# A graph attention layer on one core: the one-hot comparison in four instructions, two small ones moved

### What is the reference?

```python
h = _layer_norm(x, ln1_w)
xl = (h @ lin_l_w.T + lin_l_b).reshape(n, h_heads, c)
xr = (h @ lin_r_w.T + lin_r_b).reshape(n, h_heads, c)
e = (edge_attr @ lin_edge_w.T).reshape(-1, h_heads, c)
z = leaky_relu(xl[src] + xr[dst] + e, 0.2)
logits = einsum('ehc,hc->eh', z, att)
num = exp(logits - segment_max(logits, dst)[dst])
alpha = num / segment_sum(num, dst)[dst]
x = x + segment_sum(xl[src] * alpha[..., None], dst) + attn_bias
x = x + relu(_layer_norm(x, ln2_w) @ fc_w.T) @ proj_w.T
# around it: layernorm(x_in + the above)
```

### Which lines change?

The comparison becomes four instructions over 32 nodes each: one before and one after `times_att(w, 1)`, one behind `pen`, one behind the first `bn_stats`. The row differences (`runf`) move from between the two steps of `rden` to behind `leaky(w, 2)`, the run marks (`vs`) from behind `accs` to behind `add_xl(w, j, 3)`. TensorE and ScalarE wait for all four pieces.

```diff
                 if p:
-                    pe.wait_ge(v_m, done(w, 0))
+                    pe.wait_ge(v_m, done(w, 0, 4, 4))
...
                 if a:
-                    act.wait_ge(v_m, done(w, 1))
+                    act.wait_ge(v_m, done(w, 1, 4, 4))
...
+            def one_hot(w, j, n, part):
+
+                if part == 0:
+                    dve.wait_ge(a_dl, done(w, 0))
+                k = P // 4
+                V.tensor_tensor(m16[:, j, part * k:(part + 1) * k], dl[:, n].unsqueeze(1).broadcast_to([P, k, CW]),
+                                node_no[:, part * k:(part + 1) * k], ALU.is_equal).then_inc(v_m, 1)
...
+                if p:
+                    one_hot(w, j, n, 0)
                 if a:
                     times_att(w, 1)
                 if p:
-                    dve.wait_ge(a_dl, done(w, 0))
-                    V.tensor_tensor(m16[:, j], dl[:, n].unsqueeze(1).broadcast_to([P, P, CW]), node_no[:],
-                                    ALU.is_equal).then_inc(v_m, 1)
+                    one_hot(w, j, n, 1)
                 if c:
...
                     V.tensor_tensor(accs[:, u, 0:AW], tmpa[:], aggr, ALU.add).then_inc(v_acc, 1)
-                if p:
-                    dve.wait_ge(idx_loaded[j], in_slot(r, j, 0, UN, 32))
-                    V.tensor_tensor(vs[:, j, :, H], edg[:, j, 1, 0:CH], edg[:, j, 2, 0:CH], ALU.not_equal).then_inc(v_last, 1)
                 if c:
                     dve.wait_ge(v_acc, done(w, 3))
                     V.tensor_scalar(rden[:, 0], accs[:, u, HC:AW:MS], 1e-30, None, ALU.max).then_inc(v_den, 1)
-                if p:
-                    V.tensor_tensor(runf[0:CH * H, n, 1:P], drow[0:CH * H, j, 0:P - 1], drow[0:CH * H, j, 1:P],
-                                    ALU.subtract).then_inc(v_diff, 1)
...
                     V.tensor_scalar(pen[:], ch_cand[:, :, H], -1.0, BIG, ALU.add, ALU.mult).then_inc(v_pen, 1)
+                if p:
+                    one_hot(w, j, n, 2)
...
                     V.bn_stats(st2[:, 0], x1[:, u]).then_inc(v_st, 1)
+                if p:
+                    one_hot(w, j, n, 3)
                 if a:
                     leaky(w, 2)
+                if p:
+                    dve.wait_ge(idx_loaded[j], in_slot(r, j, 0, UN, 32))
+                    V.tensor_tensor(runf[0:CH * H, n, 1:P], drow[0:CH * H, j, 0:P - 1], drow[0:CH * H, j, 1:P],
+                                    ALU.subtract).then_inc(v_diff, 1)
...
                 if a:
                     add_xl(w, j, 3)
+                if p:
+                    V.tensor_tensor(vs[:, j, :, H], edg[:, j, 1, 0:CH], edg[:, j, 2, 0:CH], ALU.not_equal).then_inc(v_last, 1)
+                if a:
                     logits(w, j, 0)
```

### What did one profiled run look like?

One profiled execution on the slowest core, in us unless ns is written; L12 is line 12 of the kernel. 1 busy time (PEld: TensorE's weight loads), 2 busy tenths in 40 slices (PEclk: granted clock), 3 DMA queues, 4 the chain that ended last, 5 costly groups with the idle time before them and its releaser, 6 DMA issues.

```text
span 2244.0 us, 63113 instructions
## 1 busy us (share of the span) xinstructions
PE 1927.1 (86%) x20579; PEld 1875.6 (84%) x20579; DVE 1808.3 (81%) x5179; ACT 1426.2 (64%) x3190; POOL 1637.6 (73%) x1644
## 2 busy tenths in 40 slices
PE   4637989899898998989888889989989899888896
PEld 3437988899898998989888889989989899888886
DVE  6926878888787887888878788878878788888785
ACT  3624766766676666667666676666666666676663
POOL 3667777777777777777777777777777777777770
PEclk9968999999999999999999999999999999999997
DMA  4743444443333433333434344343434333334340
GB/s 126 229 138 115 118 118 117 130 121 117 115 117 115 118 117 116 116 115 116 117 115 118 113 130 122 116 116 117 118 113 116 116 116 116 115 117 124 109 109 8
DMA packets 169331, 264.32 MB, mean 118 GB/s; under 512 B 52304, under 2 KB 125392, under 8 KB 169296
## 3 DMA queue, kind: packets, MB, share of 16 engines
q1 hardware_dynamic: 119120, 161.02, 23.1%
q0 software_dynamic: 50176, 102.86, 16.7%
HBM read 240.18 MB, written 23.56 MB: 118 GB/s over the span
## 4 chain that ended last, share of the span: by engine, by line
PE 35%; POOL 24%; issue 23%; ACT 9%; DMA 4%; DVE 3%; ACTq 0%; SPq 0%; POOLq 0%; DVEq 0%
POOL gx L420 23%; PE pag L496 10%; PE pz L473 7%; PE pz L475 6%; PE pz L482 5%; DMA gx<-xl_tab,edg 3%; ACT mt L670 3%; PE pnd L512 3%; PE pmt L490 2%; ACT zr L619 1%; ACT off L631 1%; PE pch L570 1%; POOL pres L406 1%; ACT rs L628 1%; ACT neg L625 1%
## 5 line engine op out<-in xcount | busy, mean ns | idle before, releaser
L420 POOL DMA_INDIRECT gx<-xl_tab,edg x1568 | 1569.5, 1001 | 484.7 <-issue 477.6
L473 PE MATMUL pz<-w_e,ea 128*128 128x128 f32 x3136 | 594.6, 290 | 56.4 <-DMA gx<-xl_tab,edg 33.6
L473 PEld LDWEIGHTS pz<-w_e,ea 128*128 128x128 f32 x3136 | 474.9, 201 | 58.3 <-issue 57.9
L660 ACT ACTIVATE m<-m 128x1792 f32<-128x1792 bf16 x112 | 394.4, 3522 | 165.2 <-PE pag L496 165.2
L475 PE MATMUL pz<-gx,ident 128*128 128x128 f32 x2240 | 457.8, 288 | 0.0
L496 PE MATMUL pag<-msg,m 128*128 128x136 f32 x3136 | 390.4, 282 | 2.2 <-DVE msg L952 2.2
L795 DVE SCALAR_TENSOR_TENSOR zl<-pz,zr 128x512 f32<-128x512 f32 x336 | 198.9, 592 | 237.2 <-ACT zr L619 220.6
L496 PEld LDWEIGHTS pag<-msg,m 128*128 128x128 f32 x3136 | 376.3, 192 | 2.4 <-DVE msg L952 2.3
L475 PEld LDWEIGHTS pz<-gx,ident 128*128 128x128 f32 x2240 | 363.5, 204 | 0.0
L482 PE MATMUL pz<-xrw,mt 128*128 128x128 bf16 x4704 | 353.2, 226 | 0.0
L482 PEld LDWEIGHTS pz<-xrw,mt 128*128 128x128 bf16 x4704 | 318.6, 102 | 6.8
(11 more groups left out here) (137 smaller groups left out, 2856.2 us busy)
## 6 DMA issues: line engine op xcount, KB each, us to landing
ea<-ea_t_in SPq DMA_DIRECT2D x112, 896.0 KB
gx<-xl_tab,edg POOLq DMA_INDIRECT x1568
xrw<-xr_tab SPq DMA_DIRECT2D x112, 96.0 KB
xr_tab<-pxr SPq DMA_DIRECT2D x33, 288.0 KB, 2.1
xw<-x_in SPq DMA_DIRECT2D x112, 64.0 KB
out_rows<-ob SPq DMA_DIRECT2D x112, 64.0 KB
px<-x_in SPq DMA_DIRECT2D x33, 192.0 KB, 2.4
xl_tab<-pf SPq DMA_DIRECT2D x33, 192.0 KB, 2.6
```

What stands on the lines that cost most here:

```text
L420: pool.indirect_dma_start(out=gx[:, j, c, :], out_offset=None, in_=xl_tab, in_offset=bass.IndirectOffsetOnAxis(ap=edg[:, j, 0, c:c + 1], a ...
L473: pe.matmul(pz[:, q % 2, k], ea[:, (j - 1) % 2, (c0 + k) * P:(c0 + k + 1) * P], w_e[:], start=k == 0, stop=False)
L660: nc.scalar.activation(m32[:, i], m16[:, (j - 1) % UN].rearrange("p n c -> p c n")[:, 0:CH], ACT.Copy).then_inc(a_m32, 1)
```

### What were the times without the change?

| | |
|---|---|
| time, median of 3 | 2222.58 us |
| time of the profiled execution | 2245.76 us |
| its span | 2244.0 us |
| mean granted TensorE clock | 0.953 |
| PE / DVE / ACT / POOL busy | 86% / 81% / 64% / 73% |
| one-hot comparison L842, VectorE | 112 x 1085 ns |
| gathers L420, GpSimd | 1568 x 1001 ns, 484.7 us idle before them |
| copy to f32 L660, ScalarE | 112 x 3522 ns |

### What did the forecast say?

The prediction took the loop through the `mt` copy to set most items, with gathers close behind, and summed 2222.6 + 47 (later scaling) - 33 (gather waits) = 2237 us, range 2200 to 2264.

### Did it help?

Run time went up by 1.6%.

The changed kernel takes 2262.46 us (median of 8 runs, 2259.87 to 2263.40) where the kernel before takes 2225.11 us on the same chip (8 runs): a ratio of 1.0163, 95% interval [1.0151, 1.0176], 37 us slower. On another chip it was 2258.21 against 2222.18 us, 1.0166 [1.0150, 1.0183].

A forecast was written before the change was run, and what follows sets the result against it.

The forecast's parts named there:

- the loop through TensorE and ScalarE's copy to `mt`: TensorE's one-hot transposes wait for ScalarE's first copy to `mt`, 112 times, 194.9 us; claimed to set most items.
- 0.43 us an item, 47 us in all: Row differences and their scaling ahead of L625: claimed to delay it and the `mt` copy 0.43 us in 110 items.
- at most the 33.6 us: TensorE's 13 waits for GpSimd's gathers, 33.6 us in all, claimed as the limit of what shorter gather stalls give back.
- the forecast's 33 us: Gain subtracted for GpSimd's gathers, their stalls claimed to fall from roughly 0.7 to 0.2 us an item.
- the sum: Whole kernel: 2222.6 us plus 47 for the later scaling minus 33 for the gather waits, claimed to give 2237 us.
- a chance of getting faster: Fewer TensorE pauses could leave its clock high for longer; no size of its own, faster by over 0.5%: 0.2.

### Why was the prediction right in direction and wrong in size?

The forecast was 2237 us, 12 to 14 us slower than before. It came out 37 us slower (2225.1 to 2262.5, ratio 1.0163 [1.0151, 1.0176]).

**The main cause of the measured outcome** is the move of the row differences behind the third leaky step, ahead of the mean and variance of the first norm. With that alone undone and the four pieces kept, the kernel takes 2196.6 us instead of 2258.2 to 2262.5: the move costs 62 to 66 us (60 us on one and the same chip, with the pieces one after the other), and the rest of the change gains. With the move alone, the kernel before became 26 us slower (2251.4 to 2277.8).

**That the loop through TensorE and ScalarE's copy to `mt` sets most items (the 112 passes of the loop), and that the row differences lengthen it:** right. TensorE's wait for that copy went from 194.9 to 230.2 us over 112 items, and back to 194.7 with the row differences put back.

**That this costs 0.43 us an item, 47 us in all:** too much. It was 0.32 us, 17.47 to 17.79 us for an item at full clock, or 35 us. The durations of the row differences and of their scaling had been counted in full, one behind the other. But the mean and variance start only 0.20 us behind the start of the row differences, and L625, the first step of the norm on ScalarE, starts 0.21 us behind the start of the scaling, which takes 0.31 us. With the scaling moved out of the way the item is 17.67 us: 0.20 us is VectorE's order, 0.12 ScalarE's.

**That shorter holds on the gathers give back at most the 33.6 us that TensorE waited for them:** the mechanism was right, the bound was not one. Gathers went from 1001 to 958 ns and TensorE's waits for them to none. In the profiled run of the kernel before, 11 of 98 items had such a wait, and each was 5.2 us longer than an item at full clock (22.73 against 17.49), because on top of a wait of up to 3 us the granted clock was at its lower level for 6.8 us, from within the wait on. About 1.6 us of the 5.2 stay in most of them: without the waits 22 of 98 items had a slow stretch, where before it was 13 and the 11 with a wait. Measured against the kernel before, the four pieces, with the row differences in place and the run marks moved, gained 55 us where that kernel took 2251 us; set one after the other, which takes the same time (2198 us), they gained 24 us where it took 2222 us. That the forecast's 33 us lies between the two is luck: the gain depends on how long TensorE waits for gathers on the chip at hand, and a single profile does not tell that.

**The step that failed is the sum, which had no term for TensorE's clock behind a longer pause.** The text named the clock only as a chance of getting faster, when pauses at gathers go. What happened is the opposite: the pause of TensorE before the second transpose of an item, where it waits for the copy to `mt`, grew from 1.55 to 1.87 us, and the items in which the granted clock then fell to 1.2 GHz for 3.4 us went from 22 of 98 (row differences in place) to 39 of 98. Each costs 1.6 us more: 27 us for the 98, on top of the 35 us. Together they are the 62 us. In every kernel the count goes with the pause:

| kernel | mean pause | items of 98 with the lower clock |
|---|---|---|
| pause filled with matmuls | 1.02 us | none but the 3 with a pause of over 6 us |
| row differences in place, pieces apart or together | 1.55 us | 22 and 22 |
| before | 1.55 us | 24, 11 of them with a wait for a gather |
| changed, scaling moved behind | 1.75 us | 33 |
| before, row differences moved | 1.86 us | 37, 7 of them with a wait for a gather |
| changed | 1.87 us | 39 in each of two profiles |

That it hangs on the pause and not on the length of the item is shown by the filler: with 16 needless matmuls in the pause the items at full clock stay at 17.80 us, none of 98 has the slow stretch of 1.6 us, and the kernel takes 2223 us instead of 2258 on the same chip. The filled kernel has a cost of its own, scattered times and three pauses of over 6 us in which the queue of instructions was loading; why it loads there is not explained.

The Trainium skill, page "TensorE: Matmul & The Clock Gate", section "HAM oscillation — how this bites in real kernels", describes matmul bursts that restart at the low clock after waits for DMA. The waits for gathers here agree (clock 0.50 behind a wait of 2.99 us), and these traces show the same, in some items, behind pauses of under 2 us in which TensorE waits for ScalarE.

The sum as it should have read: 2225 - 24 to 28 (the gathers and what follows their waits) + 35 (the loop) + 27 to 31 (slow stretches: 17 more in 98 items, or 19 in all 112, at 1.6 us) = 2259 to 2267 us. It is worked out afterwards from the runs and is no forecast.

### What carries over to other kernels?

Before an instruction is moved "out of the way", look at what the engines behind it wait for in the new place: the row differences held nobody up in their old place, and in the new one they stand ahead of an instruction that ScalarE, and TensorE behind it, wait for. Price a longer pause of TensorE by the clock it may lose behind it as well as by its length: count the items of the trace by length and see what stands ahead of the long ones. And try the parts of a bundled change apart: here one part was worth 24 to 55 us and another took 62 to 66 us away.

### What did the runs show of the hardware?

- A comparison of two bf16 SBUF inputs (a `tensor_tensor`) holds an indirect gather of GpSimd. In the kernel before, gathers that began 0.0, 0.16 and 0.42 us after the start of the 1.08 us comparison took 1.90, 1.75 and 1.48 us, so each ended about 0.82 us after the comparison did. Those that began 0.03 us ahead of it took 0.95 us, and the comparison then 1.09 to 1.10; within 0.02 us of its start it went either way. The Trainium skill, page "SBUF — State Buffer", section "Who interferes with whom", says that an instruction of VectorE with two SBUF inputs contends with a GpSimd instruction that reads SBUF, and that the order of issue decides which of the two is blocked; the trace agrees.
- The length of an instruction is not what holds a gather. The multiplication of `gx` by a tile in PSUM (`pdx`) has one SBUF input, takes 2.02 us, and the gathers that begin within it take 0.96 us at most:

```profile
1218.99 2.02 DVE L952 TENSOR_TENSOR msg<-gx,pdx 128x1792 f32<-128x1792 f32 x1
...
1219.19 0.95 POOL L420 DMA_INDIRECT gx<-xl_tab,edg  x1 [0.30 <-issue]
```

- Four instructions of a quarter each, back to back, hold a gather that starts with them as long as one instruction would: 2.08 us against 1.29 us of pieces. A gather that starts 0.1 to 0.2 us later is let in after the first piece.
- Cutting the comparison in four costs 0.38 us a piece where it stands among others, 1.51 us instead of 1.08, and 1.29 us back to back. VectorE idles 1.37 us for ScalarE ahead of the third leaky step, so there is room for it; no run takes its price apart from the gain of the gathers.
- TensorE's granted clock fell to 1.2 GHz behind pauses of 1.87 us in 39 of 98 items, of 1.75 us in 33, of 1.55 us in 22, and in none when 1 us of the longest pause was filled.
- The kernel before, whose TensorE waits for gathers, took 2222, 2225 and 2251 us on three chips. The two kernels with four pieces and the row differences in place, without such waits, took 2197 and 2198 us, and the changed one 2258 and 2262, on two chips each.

═══

For every line of the records that has the word "packets" in it, make a copy.

DMA packets 169331, 264.32 MB, mean 118 GB/s; under 512 B 52304, under 2 KB 125392, under 8 KB 169296
## 3 DMA queue, kind: packets, MB, share of 16 engines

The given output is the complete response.